No offense taken with your comment on my story.  Here's the scoop on the fried chicken fiasco --

MIL was a very sweet person whom I adored.  She passed away Jan 2011 at age 98.  Much as I loved Mom, she was a mediocre cook on her best days. 

For example, her idea of cooking chicken was to coat the raw, unboned pieces in Bisquick, then boil them in oil for at least 1- 2 hours.  She also made "goulash" that was a full pound (dry weight) elbow mac cooked, then mixed with about a half pound of unseasoned hamburger meat and a half can of tomato soup.  The result was barely pink with tiny brown, flavorless bits thinly scattered throughout and no flavor since she didn't even add salt to the pasta water.  Her idea of turkey stuffing was a slice of bread, half a raw carrot and a quarter of an onion laid in the cavity of the turkey, which of course was roasted for at least 6 hours (thank goodness for the injected broth in most commercial turkeys!).   

Bless her heart, she simply had no real interest in the kitchen and less skill IMO.  Of course DH thought (as do most folks) that his mother's cooking was the best in the whole world.

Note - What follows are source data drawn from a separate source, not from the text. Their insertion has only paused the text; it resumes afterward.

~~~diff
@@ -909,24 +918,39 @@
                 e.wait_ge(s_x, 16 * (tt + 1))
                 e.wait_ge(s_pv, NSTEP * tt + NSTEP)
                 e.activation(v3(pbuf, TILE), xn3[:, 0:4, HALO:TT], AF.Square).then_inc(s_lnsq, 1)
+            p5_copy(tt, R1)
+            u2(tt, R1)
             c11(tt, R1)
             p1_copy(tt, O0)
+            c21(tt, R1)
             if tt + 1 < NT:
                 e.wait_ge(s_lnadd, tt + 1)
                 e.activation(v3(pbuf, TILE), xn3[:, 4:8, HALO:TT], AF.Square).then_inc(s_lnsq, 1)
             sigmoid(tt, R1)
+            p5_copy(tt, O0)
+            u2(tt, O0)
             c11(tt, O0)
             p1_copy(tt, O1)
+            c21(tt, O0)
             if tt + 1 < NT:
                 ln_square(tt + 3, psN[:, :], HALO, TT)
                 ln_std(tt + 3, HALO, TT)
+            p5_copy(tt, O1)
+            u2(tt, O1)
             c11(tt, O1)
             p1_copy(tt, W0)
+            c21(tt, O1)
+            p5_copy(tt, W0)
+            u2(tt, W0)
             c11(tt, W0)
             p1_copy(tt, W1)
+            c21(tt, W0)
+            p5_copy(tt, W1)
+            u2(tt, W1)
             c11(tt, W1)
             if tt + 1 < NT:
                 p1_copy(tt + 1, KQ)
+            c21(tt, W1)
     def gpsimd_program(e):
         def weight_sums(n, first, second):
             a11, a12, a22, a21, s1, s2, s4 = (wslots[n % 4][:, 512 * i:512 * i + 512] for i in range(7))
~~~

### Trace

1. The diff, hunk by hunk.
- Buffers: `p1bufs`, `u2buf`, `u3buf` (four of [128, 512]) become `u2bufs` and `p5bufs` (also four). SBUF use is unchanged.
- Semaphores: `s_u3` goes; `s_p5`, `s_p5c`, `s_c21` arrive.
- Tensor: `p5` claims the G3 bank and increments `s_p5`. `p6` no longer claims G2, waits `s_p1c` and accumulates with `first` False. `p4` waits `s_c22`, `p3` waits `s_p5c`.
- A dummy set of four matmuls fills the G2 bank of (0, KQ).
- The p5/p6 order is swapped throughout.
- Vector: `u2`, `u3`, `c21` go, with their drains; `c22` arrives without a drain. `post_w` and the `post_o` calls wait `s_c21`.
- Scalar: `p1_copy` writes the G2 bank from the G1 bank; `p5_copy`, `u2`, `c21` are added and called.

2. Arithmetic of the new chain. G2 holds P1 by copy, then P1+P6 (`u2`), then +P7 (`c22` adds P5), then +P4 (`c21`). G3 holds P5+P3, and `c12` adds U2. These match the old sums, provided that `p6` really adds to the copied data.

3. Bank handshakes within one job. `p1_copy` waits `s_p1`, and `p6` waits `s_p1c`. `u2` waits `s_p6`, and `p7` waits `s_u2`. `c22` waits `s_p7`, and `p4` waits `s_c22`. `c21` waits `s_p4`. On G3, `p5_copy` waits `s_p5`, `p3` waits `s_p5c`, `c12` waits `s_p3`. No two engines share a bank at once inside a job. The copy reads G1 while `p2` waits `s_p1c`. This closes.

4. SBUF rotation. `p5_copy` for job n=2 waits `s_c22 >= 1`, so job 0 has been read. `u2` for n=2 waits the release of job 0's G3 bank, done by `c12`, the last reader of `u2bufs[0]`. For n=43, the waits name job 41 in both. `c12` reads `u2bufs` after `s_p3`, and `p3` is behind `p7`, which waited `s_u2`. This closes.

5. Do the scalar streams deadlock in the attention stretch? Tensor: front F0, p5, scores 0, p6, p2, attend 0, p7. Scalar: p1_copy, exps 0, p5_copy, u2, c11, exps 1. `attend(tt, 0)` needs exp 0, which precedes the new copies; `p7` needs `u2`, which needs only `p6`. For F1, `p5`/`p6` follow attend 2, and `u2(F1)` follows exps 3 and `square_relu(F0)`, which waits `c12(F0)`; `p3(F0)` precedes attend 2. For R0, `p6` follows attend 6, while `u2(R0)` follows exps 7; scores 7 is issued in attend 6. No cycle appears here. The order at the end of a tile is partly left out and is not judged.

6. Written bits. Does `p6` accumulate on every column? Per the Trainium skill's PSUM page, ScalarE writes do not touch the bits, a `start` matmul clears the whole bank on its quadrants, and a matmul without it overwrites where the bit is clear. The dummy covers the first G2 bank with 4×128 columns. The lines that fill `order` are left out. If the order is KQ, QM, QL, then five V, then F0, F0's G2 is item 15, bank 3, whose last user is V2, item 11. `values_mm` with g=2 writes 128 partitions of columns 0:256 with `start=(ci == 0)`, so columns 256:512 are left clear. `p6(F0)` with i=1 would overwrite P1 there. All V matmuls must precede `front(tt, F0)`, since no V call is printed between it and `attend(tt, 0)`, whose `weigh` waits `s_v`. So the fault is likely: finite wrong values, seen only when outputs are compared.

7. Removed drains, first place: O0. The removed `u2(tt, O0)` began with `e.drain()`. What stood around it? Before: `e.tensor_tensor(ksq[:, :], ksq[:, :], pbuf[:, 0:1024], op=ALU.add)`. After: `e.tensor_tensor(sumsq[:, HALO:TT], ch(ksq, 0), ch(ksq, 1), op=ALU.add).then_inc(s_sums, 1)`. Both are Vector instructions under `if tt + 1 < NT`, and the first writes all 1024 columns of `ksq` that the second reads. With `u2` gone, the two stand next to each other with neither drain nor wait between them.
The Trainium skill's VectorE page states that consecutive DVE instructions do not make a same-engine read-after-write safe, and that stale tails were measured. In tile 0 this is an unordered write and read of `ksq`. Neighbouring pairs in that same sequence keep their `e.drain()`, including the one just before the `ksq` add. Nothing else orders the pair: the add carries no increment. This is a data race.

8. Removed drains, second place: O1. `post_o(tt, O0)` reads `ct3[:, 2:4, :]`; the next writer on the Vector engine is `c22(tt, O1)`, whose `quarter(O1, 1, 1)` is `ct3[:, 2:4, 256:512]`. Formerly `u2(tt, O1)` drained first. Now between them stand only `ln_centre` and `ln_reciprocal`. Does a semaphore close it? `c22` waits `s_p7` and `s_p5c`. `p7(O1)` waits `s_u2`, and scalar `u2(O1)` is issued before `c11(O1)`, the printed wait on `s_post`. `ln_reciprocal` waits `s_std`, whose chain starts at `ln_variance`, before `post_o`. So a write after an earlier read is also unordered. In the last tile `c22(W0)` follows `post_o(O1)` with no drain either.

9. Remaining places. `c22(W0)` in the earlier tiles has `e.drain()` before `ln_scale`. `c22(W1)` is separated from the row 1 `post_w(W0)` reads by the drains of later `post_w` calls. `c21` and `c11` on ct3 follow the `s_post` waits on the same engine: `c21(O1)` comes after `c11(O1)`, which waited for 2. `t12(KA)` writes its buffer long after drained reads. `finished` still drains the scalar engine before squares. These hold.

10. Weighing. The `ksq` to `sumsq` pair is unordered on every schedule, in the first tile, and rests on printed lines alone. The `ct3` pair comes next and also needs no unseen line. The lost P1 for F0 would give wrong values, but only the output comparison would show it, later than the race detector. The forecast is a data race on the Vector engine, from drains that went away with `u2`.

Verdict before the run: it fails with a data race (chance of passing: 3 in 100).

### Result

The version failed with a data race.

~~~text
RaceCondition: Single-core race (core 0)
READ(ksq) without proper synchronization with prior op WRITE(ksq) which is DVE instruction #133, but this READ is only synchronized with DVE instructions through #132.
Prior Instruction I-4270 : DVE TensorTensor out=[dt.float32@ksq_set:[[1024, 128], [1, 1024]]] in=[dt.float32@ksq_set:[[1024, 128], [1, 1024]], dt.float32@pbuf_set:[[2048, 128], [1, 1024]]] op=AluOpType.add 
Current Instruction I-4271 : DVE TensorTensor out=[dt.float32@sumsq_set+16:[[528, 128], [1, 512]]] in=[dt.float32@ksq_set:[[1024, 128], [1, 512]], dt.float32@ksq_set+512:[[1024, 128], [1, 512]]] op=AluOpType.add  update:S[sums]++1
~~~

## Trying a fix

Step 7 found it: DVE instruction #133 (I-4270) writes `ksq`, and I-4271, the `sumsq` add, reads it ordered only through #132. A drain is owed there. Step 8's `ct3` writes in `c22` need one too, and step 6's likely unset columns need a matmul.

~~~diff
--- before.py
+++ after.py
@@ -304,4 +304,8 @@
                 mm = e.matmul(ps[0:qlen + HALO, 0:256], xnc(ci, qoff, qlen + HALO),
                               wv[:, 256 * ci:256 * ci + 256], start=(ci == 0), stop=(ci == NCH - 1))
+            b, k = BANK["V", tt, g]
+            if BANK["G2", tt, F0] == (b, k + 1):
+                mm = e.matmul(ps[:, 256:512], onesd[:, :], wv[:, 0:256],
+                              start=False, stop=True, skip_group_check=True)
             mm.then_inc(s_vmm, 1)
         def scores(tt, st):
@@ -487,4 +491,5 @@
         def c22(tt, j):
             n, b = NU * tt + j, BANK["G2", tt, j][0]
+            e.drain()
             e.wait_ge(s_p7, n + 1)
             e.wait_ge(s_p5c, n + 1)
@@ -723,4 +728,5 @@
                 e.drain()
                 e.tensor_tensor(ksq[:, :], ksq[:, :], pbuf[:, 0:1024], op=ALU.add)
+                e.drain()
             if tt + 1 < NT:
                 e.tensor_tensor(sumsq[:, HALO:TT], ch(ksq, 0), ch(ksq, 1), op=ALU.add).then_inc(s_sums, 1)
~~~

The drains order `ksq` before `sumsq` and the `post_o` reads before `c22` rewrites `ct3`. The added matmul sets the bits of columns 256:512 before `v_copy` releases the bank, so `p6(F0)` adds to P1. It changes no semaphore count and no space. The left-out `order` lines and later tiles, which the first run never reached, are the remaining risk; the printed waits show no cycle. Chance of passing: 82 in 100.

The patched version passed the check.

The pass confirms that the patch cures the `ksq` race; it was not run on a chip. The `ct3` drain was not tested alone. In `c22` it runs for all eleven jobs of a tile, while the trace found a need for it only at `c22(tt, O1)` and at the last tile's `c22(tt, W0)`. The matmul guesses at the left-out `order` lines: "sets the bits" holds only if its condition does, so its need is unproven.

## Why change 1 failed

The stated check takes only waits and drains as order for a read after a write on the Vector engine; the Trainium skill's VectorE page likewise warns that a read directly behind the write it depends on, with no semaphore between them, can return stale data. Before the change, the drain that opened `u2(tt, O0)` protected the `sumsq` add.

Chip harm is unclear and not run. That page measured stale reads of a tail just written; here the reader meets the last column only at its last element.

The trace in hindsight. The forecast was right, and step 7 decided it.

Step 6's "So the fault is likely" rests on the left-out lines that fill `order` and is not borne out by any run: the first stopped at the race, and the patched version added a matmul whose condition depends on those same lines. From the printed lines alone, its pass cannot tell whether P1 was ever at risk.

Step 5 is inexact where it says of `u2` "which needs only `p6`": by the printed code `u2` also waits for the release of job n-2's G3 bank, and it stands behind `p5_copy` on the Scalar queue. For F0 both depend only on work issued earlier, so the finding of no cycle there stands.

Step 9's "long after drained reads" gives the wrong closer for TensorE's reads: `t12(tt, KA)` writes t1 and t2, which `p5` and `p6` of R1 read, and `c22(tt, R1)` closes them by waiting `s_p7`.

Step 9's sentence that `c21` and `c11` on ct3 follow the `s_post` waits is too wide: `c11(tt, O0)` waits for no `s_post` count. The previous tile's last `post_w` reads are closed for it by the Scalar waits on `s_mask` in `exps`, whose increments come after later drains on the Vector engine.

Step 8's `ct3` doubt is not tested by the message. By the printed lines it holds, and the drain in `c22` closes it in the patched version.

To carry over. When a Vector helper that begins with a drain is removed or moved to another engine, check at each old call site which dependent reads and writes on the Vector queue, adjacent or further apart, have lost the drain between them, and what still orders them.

I, on the other hand, was basically "raised in the kitchen" by a highly accomplished cook was was also very open to a wide variety of cuisines.  (My mom passed away Aug 2011).  One of Mama's favorite sayings in the face of a picky eater was, "You just haven't had ____ fixed the way you like it yet" and the next time she'd try a different recipe.   As a result, my family expected well prepared, flavorful meals when they arrived at DH and my house -- and that's exactly what they got.

DH insulted not only me, but my family, when he complained about that particular meal.  There were some very shocked faces at the table at the time, I can tell you.

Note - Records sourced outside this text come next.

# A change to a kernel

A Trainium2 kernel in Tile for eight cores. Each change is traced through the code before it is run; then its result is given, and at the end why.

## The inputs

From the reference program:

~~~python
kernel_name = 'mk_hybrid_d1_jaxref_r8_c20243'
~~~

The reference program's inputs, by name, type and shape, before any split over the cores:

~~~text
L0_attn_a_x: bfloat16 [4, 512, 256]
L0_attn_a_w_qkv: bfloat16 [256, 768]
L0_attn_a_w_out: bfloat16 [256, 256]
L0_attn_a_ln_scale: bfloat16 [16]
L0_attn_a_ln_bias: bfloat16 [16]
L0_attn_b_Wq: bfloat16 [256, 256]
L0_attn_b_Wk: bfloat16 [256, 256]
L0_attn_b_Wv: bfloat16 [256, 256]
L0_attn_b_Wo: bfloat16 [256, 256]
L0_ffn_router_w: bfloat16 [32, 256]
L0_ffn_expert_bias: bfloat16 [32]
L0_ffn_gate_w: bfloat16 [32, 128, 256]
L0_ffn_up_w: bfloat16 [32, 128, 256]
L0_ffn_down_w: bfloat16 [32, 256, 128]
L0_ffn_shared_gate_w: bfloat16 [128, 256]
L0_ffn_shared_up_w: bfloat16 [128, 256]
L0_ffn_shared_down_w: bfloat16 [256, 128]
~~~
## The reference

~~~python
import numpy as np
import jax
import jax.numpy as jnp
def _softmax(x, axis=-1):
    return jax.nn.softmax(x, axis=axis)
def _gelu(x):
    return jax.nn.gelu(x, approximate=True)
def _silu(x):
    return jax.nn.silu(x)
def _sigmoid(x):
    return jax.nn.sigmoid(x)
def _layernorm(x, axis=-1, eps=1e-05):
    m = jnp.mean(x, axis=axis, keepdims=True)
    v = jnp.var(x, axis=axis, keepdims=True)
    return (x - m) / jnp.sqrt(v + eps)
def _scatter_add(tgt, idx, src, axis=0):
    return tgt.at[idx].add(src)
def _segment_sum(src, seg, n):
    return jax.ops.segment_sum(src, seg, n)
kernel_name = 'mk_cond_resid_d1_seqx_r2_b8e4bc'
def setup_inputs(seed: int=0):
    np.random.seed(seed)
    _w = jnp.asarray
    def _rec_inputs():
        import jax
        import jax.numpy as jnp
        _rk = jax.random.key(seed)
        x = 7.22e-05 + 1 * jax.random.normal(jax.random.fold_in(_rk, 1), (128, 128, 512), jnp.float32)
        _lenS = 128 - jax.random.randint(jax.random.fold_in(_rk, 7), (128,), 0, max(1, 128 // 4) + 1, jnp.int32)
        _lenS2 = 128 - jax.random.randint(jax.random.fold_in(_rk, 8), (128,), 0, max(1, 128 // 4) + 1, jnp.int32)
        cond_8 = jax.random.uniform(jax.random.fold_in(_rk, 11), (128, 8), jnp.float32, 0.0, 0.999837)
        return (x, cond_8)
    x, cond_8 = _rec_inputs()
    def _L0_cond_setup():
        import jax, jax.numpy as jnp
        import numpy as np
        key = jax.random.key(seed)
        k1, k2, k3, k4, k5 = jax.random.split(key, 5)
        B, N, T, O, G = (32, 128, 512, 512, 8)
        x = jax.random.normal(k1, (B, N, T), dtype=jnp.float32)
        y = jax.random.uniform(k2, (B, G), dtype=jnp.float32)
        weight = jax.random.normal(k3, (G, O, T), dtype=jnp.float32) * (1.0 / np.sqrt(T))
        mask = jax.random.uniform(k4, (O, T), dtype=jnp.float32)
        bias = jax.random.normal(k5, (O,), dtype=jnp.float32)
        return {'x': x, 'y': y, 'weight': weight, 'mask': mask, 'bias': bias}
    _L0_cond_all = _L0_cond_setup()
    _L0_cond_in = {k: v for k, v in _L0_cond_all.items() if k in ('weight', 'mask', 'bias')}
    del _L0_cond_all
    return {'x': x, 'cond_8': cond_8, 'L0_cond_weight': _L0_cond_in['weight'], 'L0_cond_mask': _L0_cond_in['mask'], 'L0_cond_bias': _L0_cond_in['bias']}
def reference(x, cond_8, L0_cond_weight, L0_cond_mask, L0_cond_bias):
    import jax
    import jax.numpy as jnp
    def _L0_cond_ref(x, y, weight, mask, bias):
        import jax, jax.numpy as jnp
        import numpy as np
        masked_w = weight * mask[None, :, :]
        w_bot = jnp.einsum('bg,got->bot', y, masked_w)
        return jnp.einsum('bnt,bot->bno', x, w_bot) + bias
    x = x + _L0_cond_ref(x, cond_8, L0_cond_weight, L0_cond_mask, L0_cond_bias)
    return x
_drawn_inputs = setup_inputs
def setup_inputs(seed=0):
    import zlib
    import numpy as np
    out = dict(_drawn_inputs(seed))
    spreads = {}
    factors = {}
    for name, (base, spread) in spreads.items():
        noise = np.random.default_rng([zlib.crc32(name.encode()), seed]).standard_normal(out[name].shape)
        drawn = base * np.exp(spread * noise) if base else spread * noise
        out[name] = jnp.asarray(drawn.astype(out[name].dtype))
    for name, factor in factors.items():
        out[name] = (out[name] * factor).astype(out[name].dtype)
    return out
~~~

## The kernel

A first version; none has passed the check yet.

Was I bitchy to make him responsible for his own meals?  Probably, but the "chicken episode" was symptomatic of quite a course of behavior early in the marriage to which I felt I had to put a quick stop.  DH needed to know where I drew the line (and I needed to know the same for him.)

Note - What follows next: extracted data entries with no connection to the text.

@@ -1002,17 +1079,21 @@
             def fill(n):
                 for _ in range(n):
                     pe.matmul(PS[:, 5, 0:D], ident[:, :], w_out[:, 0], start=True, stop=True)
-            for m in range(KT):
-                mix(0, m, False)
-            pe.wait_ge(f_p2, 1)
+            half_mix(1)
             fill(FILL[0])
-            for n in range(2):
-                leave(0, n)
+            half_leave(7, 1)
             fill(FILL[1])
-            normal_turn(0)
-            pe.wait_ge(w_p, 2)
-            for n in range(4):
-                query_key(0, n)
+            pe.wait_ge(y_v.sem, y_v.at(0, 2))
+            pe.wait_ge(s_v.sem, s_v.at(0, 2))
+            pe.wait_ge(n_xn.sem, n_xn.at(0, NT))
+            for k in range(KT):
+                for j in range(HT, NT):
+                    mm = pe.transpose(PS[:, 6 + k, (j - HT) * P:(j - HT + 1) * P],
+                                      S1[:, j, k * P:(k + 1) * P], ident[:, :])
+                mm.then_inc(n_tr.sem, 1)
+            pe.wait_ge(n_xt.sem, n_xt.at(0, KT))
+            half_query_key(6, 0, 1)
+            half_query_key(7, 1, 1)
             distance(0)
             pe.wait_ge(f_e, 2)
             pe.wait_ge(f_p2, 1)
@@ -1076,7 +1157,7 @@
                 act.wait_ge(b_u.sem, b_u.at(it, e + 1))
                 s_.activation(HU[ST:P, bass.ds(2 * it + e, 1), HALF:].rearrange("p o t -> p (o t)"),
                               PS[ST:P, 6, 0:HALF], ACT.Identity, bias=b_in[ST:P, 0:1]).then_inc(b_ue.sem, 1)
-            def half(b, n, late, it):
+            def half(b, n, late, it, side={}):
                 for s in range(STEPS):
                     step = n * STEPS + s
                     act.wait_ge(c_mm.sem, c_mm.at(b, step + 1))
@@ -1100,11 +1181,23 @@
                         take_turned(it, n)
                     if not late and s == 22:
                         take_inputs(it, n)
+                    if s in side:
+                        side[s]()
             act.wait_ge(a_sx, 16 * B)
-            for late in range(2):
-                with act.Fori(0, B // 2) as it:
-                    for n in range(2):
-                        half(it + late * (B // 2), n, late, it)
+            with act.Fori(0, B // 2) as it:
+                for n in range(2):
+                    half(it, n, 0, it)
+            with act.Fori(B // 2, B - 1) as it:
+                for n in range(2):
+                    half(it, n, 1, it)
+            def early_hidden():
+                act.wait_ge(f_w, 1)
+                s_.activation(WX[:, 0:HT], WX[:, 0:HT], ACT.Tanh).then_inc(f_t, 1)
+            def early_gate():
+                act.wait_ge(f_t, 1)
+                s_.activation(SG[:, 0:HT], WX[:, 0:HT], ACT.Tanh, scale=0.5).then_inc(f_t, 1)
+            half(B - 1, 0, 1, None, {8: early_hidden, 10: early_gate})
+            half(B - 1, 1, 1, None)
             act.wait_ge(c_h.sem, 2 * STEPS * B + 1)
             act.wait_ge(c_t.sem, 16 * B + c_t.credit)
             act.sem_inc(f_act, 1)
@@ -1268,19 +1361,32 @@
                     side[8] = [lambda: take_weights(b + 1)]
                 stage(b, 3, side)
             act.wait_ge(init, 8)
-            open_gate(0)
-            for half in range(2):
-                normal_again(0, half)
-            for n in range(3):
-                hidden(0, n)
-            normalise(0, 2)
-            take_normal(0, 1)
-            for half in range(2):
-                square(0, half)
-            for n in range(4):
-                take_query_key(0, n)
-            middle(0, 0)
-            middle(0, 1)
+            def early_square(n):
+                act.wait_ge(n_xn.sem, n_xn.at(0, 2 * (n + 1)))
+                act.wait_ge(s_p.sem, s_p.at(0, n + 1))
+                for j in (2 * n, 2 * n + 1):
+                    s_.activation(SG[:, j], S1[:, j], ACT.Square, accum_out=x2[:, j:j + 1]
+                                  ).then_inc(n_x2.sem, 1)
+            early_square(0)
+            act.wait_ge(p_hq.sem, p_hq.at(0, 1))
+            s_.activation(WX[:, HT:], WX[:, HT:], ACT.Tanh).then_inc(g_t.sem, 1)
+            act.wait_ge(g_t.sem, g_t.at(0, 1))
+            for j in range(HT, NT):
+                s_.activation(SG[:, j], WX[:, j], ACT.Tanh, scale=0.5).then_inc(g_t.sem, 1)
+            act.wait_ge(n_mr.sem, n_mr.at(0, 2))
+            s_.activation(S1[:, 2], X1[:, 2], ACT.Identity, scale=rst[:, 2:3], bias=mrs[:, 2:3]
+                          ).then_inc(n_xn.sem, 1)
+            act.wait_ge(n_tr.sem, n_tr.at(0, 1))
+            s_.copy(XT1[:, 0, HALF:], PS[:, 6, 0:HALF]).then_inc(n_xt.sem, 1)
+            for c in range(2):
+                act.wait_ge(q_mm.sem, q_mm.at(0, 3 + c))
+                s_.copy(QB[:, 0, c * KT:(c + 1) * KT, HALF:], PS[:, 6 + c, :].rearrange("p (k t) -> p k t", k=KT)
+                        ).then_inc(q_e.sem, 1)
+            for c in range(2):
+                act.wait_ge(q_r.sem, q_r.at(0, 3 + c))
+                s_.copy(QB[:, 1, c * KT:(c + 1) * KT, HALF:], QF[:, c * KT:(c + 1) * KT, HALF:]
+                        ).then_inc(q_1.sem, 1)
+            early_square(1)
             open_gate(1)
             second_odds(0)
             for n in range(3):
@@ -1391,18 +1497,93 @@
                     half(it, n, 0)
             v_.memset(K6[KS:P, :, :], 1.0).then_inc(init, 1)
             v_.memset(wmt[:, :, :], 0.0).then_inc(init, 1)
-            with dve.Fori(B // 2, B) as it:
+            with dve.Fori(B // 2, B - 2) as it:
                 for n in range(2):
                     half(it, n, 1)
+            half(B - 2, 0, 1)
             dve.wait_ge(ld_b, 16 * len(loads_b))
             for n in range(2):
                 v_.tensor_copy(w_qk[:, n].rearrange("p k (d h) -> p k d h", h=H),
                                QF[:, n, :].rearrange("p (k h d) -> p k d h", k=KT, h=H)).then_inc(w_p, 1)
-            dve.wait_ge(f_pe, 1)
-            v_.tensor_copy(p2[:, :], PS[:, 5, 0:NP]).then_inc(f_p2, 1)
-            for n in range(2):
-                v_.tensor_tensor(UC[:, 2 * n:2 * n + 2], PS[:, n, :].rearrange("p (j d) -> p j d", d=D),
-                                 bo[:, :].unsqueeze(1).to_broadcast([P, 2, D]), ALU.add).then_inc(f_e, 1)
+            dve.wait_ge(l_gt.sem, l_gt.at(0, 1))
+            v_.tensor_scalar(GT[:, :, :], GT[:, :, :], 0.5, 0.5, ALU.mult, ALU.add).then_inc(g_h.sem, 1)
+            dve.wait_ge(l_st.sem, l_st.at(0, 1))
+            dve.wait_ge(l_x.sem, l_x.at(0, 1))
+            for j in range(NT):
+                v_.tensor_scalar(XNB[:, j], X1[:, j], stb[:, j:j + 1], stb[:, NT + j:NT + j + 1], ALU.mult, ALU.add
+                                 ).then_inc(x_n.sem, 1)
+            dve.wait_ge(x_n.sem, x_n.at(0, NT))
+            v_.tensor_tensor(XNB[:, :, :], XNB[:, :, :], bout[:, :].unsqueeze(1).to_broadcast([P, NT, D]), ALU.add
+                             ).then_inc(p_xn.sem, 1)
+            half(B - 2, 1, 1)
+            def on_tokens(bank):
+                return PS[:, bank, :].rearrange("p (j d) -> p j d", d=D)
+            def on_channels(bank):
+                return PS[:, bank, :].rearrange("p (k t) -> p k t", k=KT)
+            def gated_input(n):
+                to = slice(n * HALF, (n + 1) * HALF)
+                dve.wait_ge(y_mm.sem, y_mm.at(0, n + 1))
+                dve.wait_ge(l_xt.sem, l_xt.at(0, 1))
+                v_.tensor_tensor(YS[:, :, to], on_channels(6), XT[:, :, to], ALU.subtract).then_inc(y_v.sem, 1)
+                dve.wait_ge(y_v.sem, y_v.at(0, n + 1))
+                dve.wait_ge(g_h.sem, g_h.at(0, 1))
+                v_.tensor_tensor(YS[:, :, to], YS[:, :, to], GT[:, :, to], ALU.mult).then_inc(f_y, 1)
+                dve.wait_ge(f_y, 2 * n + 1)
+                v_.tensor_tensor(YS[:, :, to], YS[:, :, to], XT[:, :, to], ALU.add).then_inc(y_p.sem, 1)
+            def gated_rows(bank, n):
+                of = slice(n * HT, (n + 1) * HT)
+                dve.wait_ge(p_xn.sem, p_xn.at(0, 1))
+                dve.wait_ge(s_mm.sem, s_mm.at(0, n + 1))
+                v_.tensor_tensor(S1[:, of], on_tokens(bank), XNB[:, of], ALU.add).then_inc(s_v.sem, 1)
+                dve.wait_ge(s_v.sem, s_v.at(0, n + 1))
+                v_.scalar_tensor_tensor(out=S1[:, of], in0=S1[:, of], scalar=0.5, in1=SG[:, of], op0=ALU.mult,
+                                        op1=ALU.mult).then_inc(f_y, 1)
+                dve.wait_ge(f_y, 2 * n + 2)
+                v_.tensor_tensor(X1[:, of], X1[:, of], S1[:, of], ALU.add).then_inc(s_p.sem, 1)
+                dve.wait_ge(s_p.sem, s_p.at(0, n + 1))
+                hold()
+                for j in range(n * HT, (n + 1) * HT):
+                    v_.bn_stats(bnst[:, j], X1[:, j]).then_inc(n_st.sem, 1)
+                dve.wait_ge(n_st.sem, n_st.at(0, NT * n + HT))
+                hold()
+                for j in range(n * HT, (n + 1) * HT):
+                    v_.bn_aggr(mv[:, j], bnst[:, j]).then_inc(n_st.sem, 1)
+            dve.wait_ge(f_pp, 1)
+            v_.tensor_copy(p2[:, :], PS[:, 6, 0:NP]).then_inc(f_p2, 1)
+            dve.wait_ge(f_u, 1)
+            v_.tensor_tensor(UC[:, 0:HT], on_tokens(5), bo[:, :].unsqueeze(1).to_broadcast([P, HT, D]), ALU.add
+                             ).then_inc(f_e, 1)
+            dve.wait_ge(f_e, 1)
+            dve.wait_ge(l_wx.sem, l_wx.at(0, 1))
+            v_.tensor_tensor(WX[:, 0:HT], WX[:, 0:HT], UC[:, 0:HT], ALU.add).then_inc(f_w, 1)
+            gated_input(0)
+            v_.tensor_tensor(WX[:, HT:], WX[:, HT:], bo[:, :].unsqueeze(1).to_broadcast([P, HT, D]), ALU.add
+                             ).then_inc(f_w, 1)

BTW -- the ironing thing was meant to be a joke.  In point of fact, DH is an extraordinarily helpful mate around the house whom I praise constantly to his face and to my acquaintances.  He is one of the most intelligent folks I've met (4 degrees to my 3) and an absolute whiz financially.  We have been married 30 years and seem to have worked out most of the bugs, but there's always something new around the corner, right?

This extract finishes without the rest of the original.